I’ll try to answer your questions as well:

1 it shows how many posts and comments but not how many pictures (and actually, somewhere along the line, it quit reporting comments).

ANSWER - I’ve put this as a feature request to show how many pictures it’s backed up. If it doesn’t report comments or blogs found, that should mean it found zero. I’ll put a feature request as well to change this, since I can see how it would be confusing.
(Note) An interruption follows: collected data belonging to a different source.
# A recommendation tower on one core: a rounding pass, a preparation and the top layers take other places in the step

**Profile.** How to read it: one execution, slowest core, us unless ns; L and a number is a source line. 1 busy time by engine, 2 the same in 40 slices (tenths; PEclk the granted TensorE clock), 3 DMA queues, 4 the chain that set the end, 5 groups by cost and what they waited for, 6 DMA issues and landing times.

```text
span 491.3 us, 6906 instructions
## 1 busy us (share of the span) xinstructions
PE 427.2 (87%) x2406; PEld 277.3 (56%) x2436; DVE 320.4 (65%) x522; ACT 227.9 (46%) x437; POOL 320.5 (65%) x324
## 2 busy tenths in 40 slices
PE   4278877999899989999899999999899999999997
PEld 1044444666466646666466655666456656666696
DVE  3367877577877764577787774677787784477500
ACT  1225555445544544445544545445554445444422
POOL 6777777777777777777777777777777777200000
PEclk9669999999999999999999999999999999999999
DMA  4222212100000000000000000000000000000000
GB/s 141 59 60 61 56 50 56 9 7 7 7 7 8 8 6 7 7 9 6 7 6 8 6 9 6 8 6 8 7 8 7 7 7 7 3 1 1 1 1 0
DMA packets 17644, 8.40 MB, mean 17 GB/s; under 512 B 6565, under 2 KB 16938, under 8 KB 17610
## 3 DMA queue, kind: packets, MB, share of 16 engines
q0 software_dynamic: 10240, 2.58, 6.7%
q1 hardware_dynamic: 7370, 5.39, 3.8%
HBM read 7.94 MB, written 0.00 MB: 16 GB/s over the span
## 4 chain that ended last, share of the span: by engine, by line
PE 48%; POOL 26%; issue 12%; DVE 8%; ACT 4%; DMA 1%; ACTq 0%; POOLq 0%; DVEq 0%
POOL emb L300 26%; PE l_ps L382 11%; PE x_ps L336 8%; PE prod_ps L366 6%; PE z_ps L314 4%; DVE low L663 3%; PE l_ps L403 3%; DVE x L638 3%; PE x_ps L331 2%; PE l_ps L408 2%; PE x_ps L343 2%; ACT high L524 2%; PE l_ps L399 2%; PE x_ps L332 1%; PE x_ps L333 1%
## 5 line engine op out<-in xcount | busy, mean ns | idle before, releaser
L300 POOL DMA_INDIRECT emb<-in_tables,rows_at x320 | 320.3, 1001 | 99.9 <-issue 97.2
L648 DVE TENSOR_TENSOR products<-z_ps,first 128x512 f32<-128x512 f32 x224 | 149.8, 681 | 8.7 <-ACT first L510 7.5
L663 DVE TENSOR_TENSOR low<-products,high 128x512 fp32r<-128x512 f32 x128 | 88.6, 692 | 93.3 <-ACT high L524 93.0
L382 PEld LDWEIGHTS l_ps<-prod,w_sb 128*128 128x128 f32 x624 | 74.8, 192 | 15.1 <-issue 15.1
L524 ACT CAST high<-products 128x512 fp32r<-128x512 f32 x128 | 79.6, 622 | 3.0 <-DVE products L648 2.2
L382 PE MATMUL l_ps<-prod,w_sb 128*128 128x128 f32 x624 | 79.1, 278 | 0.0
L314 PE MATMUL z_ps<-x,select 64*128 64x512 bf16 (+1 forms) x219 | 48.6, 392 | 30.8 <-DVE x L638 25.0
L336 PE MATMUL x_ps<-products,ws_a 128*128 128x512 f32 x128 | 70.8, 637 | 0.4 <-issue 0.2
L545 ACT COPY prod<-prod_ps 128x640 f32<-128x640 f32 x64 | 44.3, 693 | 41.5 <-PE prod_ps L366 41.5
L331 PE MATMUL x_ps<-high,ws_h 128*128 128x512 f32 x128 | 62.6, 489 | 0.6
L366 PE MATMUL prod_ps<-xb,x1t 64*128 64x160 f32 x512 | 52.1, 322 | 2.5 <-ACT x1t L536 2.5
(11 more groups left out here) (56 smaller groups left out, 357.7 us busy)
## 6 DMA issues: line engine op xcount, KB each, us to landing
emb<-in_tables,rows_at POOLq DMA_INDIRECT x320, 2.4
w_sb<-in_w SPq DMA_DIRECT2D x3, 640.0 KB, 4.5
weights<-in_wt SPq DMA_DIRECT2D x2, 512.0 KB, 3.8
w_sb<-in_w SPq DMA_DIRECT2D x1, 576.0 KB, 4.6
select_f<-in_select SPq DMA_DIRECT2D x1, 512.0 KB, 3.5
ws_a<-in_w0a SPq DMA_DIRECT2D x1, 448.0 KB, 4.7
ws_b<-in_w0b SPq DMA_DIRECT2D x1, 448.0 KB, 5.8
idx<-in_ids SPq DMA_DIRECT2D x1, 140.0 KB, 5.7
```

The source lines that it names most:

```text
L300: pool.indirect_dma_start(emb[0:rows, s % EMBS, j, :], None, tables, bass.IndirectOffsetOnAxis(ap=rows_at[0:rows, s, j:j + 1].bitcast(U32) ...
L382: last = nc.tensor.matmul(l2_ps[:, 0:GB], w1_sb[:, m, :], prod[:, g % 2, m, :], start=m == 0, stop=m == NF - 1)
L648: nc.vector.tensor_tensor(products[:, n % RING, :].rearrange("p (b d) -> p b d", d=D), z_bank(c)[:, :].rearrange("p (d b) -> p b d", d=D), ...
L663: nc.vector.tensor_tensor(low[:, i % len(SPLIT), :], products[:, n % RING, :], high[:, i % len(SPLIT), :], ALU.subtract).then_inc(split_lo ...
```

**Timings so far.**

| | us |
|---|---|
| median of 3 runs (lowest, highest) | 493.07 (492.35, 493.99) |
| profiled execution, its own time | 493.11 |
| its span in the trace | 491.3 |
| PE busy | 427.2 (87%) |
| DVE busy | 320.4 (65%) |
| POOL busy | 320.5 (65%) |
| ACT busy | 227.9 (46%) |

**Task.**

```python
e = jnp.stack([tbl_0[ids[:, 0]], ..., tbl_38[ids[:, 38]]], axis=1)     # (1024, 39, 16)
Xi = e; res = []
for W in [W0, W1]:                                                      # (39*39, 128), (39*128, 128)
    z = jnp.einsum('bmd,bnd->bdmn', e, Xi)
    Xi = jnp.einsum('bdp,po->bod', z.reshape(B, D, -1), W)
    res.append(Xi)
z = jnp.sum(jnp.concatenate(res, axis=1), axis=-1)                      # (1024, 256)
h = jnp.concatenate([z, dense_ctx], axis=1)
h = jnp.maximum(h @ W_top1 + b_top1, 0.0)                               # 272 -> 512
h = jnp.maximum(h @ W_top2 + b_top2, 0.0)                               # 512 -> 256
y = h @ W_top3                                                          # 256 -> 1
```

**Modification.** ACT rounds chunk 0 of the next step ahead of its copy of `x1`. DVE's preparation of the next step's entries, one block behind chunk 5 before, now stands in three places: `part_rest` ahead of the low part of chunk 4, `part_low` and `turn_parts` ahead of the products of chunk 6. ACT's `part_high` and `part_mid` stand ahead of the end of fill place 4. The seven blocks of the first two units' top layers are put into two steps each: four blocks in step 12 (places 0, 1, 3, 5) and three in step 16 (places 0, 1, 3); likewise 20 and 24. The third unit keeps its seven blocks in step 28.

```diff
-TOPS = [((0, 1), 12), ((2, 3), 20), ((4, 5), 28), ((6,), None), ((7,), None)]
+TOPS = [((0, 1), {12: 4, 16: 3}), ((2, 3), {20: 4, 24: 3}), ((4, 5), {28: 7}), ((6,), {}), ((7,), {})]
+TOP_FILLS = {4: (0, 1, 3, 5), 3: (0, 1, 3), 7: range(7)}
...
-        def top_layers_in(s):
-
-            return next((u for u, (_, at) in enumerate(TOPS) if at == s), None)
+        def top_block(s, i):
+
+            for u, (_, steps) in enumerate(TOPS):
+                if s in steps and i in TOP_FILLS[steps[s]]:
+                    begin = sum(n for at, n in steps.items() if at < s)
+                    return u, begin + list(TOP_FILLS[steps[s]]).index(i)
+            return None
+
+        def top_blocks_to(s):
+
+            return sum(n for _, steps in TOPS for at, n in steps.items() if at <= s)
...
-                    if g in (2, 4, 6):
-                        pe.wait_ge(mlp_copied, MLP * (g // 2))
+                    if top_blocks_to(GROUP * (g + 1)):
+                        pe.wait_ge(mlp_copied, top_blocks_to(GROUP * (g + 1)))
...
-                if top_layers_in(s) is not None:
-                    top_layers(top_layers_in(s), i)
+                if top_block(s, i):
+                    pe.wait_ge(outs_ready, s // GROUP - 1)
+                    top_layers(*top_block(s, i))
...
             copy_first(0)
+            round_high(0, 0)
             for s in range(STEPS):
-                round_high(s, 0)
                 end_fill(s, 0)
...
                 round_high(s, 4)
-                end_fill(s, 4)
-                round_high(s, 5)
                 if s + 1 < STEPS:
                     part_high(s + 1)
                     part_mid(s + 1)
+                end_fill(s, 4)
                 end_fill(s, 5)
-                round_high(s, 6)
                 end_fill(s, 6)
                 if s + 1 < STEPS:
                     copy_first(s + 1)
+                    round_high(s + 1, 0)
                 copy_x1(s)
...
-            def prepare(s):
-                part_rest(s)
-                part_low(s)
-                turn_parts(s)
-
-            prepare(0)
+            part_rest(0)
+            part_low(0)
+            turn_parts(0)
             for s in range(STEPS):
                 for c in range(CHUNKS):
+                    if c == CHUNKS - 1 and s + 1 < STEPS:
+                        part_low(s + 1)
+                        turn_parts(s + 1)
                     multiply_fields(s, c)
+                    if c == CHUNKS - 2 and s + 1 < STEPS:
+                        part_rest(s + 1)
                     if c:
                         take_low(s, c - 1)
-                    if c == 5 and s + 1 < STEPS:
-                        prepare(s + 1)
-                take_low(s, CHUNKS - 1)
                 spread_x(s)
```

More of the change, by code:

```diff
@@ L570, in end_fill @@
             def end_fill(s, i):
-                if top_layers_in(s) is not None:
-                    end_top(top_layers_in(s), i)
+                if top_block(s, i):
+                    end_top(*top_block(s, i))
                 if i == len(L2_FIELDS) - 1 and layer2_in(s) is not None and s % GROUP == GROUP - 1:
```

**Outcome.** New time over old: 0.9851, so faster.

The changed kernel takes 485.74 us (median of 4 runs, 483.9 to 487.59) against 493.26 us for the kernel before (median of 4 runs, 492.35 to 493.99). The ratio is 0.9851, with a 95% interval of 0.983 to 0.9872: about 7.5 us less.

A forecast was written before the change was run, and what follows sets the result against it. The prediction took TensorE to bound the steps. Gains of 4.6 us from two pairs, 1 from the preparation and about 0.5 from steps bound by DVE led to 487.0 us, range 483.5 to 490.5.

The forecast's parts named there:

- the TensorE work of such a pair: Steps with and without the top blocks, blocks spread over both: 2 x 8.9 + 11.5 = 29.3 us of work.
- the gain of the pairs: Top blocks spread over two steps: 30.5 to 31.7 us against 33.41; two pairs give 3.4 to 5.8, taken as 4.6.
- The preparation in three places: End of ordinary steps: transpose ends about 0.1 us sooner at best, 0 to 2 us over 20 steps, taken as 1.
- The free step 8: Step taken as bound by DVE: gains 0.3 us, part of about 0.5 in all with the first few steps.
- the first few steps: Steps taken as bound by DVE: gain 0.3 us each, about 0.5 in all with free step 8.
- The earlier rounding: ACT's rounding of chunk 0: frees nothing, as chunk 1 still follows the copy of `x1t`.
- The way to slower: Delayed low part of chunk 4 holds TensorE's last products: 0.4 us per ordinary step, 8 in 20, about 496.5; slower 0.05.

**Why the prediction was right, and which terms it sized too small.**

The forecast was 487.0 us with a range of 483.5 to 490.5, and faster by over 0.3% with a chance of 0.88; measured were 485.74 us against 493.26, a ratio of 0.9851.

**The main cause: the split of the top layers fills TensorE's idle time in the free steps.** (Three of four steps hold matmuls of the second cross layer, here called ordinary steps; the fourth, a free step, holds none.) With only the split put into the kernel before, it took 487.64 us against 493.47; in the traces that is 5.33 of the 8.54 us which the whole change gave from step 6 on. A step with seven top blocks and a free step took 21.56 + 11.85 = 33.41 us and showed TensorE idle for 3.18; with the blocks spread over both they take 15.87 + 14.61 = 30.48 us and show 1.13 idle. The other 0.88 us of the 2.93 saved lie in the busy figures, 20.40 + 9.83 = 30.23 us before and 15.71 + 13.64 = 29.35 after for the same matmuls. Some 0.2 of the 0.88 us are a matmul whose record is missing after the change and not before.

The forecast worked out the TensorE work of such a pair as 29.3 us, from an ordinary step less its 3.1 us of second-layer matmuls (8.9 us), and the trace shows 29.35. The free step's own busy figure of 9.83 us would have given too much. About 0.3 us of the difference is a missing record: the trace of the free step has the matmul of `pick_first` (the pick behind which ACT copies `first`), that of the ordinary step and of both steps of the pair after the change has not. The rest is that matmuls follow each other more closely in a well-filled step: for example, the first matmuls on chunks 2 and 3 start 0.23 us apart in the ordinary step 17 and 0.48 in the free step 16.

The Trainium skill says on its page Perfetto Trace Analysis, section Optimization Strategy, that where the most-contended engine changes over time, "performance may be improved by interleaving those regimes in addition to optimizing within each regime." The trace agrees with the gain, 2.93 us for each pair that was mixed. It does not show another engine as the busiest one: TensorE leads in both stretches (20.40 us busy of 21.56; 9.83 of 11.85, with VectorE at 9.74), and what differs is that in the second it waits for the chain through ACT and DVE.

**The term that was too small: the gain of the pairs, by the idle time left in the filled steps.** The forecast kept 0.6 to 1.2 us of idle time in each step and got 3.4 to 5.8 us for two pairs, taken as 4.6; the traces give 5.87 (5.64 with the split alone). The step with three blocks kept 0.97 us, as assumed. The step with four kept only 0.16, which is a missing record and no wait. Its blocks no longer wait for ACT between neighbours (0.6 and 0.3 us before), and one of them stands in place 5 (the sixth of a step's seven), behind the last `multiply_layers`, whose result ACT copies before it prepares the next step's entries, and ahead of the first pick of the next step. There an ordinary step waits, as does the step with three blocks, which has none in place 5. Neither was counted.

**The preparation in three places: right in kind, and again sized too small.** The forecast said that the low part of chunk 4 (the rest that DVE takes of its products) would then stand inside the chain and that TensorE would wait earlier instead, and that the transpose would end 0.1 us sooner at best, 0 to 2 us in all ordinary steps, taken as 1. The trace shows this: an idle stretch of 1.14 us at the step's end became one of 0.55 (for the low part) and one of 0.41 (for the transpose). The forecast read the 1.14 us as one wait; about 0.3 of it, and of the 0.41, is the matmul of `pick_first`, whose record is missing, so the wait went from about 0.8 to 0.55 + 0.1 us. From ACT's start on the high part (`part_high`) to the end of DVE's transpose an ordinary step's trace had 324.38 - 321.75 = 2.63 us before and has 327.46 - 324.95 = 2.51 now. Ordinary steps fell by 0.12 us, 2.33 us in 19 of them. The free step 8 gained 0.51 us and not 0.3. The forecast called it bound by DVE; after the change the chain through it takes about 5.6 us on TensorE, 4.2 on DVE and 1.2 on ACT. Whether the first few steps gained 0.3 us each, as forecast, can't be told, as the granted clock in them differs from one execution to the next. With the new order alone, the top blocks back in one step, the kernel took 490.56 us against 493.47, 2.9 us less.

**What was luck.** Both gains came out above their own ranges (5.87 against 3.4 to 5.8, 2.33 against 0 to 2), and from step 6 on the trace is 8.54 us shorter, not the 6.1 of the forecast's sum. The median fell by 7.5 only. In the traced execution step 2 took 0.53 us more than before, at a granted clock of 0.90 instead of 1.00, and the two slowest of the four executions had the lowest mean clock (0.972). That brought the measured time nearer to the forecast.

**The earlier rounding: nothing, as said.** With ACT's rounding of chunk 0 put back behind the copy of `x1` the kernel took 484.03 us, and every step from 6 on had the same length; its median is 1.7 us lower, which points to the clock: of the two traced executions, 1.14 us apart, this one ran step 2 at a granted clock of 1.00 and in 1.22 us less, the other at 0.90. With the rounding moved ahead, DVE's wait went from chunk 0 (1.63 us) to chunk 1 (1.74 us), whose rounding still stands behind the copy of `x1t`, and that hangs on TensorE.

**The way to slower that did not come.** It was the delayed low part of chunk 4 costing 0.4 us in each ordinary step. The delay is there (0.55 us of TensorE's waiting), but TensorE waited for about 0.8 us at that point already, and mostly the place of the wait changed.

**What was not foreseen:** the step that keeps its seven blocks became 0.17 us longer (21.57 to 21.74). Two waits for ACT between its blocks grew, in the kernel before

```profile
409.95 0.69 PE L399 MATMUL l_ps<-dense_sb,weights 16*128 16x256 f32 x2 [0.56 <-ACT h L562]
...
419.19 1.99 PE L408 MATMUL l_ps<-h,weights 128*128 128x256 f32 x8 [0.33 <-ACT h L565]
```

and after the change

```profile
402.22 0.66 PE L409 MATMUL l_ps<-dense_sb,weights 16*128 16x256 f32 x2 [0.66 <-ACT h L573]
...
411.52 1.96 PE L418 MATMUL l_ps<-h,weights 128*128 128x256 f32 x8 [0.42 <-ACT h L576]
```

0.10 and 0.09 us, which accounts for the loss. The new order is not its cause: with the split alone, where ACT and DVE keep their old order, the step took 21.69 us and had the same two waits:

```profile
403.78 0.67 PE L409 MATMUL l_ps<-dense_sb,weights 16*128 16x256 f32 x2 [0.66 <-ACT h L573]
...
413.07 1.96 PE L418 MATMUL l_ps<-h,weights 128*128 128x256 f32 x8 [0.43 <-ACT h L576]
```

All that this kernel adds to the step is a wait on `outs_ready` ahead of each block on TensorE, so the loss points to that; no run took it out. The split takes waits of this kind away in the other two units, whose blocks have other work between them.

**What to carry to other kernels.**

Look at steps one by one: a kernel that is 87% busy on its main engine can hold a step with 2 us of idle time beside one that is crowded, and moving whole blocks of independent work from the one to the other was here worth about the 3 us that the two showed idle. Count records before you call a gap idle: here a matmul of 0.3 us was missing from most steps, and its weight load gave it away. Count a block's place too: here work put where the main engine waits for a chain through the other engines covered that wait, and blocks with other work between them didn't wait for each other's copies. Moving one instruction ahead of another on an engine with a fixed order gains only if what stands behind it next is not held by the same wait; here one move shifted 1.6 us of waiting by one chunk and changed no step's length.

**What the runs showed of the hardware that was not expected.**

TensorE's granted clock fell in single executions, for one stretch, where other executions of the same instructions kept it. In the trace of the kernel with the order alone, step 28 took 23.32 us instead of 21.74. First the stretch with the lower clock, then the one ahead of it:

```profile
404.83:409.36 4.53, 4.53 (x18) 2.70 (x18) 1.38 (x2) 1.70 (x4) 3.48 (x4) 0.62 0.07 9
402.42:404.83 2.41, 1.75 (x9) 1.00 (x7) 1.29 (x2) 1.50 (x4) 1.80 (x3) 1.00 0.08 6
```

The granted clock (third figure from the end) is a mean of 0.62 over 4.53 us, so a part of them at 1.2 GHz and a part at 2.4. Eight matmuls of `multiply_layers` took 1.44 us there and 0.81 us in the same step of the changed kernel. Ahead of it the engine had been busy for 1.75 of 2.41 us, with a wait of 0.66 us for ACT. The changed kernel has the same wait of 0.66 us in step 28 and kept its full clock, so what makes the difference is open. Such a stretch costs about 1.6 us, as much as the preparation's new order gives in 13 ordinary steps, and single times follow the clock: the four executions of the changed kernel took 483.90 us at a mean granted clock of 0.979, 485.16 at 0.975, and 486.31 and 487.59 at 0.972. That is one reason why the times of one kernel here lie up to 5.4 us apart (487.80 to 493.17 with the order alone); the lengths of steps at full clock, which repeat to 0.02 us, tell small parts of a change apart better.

2 It says it is free for now while in beta, but approx how much will it cost in the future? I could not find a price on any ofthe products you offer, they all said to contact sales which makes me think it must be expensive

ANSWER - We are hoping to offer BlogBackupOnline for free as long as possible. I don’t foresee charging for it anytime soon. It is actually quite expensive to maintain for us, $698 per month hosting cost because it requires raid drives, tape backups, redundant network connections, class A hosting space, etc… in order to ensure the content is truly protected. If we did need to charge, we would likely charge $5-$10 per month. We also develop business products that have nothing to do with BlogBackupOnline. If those are successful, BlogBackupOnline should remain free indefinitely. Of course, many of the features you are request are slow to be implemented because we don’t charge for it which is a good point for offering a paid version.

3 it would be nice to be able to restore from and to a certain date, especially with the 50 post limitation in Blogger (and possibly in other blog engines)

ANSWER - great feature request. I’ll see if I can implement something like that.

4 it didn’t restore my tags/labels and I wonder if it would have if I was going blogger to blogger or any of the same type. (the answer was no after I tried it)

ANSWER - right now it doesn’t restore tags/labels (even from blogger to blogger). That’s been on the feature enhancement list for a while, so I hope to get to that soon.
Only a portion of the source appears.